В данный момент наша история простирается примерно до семнадцатого октября тысяча девятьсот сорок шестого года. В тот день живы наши предки: бабушки, которых сегодня помнят старики, дремлют в креслах-качалках, не зная, что позади у них всего несколько часов жизни. На стенах видны следы от снарядов после войны, которой никогда не было. Работают монетные дворы, чеканя монеты, которые у нас лежат в коробочках на блошиных рынках. Днем раньше солнце встает над совершенно иным миром. Миром, который пожирает наш со скоростью два дня за день, продолжая ускоряться.
Ваш мир, ваша история пожирают нашу.
Время должно быть непрерывным. Последовательность событий и так далее. Но не в этот день. Не в октябре тысяча девятьсот сорок шестого года. С каждой секундой реальность превращается в совершенно иную. Мир, в котором двадцатый век выглядит как гибрид Верна и Конана Дойла с немалой примесью Гашека, внезапно превращается в мир Трумэна и старика Сосо, в Европу, разрушенную Второй мировой войной, тогда как на самом деле не было даже Первой… И не спрашивайте меня, что помнят наши старики. Черт их знает, что они помнят. Наверняка то прошлое, которое существовало, пока было настоящим, но на оси времени сменилось другим. Просто, да?

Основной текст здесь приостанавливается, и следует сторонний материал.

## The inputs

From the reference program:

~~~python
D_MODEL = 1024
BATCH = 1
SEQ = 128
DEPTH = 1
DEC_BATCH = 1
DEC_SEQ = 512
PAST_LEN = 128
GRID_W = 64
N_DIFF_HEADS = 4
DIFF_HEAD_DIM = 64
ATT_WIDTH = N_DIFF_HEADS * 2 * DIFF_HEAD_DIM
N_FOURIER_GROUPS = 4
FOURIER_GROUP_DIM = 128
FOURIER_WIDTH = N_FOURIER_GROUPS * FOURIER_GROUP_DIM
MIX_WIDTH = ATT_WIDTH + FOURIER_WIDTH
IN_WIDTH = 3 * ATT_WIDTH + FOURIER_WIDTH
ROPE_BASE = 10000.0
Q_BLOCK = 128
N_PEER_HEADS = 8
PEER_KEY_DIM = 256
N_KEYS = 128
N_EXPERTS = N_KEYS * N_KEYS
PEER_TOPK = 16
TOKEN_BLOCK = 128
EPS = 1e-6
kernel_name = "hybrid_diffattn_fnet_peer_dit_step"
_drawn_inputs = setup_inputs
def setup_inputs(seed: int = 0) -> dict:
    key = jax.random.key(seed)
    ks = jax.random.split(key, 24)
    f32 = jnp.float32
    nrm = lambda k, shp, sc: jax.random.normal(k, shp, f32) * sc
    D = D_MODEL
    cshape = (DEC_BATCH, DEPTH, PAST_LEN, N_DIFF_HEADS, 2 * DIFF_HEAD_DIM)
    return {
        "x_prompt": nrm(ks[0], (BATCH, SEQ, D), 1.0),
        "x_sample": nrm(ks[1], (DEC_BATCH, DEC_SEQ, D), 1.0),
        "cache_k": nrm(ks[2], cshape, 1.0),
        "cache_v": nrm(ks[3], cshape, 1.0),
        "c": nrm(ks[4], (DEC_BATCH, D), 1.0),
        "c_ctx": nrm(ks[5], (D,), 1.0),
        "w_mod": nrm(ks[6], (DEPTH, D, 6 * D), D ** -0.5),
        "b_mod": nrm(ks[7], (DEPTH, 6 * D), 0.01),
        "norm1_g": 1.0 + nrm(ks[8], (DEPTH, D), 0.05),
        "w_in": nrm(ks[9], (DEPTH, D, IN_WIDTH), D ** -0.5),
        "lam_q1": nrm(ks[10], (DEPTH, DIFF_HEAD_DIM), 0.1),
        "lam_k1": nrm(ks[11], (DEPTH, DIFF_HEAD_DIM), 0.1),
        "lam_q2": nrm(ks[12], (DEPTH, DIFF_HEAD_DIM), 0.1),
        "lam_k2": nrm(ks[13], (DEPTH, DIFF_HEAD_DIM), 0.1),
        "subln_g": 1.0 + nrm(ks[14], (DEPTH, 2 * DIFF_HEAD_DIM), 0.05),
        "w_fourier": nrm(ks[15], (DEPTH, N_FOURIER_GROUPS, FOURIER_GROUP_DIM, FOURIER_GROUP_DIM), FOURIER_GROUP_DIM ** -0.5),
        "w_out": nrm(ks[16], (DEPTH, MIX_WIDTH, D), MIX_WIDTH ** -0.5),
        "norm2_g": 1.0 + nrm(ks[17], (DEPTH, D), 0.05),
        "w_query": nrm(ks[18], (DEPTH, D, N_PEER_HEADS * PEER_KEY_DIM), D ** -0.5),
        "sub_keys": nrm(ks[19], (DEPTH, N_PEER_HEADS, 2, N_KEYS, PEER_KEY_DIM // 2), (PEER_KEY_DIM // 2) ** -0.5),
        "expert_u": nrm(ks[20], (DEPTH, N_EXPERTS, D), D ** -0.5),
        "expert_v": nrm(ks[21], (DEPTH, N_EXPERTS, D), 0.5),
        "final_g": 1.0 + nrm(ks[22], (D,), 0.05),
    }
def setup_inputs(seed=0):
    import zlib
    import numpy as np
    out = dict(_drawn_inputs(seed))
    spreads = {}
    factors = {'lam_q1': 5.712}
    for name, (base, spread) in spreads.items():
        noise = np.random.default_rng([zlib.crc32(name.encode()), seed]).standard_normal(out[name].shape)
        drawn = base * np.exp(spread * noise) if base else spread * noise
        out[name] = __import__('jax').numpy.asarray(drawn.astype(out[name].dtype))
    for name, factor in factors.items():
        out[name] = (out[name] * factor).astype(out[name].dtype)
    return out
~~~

Интересно, что случится, когда мир, в котором я сейчас нахожусь, охватит мое родное время… Когда я подкачу к нему будто серфер на волне Нового времени. Исчезнет ли все за долю секунды? И можно ли будет это вообще заметить?
Именно тогда вся программа отправилась под сукно – когда оказалось, что наше прошлое ежедневно сжимается на два дня и в течение каких-то сорока лет наступит самая тихая и самая быстрая катастрофа, какую кто-либо только мог себе представить. Конец Европейскому союзу, Исламской Арабской Сунне, Содружеству Независимых Государств, биохимическому терроризму, клонированию и так далее. Конец Интернету, политкорректности, Новым Левым и Республиканскому Возрождению. Конец топливному кризису и теории глобального потепления. Не помогут ни протесты, ни петиции, ни общественные выступления, ни ленточки очередного цвета. Конец. Оревуар.
Трудно точно сказать, где появились первые различия между нашими временами. Предполагалась четкая, соответствующая теориям и научно-фантастическим рассказам схема. Единственное событие. Единственный роковой момент, в котором что-то произошло иначе: на ступенях Форума какой-нибудь римлянин поскользнулся на оливке и в итоге не зачал сына, и так далее. Единственное критическое событие, изменения от которого разошлись словно круги на воде, сгенерировав ваш мир.
Только не спрашивайте, как и откуда нечто подобное могло появиться в прошлом, которое уже имело место. Я спросил. Лучшего в мире физика-темпоральщика. Нобелевского лауреата.
Еще в Карандаше.
У него имелись две электронные доски, перемещавшиеся вверх-вниз по рельсам, и световое перо. Я ни разу в жизни не видел, чтобы кто-то писал на доске столь мелкие значки – меньше ногтя на большом пальце. Он исписал этими значками обе доски, наоткрывал вспомогательных окон с анимациями и уже собирался стереть начало, когда я не выдержал:
– Господи, Даладьер, что вы делаете? Что все это значит?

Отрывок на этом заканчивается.